(EXCERPTED DATA)

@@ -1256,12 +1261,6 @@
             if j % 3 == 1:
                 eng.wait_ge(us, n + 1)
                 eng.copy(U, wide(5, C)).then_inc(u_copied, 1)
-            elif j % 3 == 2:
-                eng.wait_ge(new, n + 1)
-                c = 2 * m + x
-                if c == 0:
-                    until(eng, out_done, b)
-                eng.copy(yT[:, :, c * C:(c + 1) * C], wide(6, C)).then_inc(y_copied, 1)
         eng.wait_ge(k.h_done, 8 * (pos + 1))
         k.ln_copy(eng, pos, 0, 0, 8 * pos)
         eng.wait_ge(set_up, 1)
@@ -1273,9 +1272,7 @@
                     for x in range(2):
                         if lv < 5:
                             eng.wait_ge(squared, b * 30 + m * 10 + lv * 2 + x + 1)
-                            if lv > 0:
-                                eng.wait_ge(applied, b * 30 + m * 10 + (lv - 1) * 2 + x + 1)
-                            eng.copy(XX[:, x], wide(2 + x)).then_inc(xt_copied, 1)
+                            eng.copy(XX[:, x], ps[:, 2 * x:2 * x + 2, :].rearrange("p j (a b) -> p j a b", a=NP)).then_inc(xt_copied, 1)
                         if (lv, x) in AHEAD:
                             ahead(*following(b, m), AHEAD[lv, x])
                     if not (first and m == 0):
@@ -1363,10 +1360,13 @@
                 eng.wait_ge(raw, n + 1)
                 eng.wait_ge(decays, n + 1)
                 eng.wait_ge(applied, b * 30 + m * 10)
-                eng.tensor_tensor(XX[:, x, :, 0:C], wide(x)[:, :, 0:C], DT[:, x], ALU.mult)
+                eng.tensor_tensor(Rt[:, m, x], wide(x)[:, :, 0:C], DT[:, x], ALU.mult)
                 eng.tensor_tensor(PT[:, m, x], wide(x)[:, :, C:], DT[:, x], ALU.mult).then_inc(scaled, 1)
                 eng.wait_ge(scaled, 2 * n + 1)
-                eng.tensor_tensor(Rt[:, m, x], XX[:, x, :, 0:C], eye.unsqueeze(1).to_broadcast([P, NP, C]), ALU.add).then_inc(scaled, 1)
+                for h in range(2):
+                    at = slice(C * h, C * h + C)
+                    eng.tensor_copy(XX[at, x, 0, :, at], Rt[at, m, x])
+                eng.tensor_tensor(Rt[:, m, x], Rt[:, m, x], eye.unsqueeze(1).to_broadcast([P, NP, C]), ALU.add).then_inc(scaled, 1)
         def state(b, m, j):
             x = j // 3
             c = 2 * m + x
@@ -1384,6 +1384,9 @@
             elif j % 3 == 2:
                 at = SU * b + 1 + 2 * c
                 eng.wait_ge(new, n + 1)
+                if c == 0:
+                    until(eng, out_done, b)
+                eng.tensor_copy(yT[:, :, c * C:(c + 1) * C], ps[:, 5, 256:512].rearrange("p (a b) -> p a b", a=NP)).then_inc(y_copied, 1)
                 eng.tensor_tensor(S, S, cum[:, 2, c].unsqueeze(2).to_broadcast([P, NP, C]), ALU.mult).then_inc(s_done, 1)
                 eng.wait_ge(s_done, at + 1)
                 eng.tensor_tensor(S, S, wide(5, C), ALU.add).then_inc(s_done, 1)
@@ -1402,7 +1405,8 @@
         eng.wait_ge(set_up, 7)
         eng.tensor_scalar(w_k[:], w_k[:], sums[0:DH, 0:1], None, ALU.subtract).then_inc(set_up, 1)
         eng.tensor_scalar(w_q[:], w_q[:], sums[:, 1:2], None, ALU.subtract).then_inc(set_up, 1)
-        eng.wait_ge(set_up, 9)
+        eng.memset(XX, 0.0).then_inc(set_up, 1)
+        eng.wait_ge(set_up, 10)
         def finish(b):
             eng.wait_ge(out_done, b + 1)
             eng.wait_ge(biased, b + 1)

(End EXCERPTED DATA)

- [WHAT YOU NEED TO DO]
Find each line in the data above with the word "mult", then copy it.

- [ANSWER TO THIS EXERCISE]
-                eng.tensor_tensor(XX[:, x, :, 0:C], wide(x)[:, :, 0:C], DT[:, x], ALU.mult)
+                eng.tensor_tensor(Rt[:, m, x], wide(x)[:, :, 0:C], DT[:, x], ALU.mult)
                 eng.tensor_tensor(PT[:, m, x], wide(x)[:, :, C:], DT[:, x], ALU.mult).then_inc(scaled, 1)
                 eng.tensor_tensor(S, S, cum[:, 2, c].unsqueeze(2).to_broadcast([P, NP, C]), ALU.mult).then_inc(s_done, 1)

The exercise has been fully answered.